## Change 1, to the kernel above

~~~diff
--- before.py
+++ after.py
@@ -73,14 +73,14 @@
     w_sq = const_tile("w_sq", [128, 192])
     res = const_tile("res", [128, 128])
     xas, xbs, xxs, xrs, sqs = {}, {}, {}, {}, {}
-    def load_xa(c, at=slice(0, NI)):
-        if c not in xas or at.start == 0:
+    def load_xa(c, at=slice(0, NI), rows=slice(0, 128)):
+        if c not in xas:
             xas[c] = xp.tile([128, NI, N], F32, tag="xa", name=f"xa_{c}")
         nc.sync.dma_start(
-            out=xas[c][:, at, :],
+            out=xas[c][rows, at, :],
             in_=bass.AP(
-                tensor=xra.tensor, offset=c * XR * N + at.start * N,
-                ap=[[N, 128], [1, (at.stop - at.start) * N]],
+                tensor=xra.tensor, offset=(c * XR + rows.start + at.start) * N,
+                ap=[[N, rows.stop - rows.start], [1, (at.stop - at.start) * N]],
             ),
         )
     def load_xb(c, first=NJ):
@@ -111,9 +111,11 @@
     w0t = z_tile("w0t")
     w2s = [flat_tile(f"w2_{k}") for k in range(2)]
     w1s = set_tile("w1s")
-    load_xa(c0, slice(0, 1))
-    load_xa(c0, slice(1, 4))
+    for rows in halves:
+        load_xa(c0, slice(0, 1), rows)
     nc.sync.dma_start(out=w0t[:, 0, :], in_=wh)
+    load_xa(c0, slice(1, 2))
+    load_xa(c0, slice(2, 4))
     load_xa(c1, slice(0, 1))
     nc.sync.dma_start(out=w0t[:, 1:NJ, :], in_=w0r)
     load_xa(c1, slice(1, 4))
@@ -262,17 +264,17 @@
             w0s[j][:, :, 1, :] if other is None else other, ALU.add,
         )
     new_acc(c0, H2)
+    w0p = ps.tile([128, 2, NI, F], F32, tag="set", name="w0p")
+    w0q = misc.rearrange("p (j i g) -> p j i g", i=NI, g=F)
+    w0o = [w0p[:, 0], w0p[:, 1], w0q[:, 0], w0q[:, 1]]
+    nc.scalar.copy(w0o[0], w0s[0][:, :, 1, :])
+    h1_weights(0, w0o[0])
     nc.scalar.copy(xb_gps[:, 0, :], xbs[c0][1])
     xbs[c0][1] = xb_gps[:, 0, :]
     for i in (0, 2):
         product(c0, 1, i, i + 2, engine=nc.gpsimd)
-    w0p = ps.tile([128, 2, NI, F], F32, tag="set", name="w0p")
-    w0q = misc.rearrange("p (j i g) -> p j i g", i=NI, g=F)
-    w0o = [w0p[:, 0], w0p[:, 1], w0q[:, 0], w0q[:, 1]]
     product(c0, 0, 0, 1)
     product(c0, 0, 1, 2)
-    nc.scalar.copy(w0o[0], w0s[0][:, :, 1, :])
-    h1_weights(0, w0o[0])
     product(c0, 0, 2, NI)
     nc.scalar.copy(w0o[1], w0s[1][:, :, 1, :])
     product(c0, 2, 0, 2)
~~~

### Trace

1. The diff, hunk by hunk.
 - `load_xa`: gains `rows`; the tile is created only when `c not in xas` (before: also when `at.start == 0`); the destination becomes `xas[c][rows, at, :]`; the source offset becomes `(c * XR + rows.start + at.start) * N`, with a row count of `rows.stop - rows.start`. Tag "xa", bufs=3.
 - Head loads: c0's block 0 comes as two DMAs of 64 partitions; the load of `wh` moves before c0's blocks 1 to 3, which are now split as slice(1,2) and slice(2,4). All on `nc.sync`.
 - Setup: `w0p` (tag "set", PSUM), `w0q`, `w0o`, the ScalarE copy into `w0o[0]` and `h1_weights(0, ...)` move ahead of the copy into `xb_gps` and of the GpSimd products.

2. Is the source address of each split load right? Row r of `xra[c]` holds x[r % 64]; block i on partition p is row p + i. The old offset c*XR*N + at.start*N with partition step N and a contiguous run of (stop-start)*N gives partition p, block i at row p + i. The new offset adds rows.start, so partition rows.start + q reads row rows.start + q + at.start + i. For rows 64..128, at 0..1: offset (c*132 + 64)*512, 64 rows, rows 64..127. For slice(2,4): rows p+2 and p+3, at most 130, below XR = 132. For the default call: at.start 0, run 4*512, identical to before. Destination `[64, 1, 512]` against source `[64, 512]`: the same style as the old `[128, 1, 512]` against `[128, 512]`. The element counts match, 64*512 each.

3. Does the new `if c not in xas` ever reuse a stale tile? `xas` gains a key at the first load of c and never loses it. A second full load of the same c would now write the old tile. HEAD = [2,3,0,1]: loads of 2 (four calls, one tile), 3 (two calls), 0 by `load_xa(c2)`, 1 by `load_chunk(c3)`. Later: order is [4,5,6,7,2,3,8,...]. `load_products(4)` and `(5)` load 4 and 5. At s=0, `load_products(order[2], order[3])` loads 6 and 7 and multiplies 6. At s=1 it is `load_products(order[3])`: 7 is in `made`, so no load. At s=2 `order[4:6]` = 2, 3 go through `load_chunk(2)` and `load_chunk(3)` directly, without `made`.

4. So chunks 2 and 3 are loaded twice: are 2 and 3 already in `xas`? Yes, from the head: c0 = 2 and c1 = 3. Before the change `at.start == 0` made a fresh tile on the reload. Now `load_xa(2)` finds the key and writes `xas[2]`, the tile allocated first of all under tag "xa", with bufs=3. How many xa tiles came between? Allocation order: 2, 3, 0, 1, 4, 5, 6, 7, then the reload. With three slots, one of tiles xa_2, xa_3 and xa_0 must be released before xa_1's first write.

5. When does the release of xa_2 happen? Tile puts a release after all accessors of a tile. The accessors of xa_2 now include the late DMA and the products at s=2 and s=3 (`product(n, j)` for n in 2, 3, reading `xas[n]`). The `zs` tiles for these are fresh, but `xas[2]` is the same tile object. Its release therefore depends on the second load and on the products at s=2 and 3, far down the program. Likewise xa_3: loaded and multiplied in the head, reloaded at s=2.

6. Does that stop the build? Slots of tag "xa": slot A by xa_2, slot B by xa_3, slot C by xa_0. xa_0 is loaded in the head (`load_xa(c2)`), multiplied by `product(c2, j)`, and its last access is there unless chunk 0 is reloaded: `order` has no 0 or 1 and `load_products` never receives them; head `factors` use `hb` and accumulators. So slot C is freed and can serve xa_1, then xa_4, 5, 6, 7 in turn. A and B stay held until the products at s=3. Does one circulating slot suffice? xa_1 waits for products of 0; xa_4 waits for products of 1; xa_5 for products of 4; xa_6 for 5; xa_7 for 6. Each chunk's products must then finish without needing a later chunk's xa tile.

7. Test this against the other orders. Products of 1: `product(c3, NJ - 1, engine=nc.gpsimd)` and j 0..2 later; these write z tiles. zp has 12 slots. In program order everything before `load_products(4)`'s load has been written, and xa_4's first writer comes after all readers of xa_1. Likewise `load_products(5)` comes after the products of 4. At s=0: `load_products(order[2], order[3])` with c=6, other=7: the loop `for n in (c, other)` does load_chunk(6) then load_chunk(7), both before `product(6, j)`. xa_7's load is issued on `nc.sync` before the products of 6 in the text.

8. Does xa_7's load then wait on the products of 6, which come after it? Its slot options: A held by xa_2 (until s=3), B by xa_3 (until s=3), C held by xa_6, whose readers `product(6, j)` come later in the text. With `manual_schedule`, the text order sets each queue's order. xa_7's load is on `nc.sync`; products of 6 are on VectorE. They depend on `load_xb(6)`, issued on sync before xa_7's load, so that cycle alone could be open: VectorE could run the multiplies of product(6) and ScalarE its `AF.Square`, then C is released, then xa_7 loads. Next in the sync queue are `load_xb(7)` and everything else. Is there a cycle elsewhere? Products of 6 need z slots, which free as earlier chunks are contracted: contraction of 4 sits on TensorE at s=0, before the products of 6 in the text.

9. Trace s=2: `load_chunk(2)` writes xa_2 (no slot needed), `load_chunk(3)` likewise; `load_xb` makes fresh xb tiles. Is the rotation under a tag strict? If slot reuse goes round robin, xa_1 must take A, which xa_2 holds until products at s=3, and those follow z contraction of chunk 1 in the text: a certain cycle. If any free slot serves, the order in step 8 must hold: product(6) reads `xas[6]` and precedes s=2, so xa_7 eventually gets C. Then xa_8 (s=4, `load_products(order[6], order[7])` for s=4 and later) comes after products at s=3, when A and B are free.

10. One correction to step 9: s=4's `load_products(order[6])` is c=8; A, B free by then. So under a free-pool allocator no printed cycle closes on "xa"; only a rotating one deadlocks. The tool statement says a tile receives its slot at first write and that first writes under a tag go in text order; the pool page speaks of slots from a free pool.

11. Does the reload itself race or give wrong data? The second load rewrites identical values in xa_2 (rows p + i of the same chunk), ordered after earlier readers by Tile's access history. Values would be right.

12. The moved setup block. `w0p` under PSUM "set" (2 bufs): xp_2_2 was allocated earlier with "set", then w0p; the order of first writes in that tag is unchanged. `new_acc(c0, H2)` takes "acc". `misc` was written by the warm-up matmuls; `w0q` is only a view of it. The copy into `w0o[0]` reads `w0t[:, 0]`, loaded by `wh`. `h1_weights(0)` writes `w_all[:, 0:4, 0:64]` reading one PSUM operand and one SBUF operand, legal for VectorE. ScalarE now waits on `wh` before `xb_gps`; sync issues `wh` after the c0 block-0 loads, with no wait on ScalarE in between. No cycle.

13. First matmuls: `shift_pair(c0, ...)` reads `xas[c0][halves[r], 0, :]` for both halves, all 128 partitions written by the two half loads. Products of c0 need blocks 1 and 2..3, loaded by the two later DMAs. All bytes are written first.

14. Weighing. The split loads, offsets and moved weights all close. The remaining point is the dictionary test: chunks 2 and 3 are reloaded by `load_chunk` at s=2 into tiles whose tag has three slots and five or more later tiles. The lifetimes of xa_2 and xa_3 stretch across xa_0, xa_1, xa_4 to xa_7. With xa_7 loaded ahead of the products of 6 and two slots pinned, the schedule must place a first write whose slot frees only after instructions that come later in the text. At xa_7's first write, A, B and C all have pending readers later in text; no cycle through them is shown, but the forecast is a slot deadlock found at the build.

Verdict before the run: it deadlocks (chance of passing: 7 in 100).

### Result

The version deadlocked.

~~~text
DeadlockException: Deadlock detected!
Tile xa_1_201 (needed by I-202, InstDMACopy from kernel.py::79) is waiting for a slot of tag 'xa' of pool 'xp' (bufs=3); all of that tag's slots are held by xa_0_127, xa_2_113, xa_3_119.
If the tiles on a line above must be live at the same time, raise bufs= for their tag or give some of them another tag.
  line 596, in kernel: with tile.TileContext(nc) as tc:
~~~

* Action item: Among the entries, how many lines hold the string "name"? Answer with a bare number.

* Answer area: 3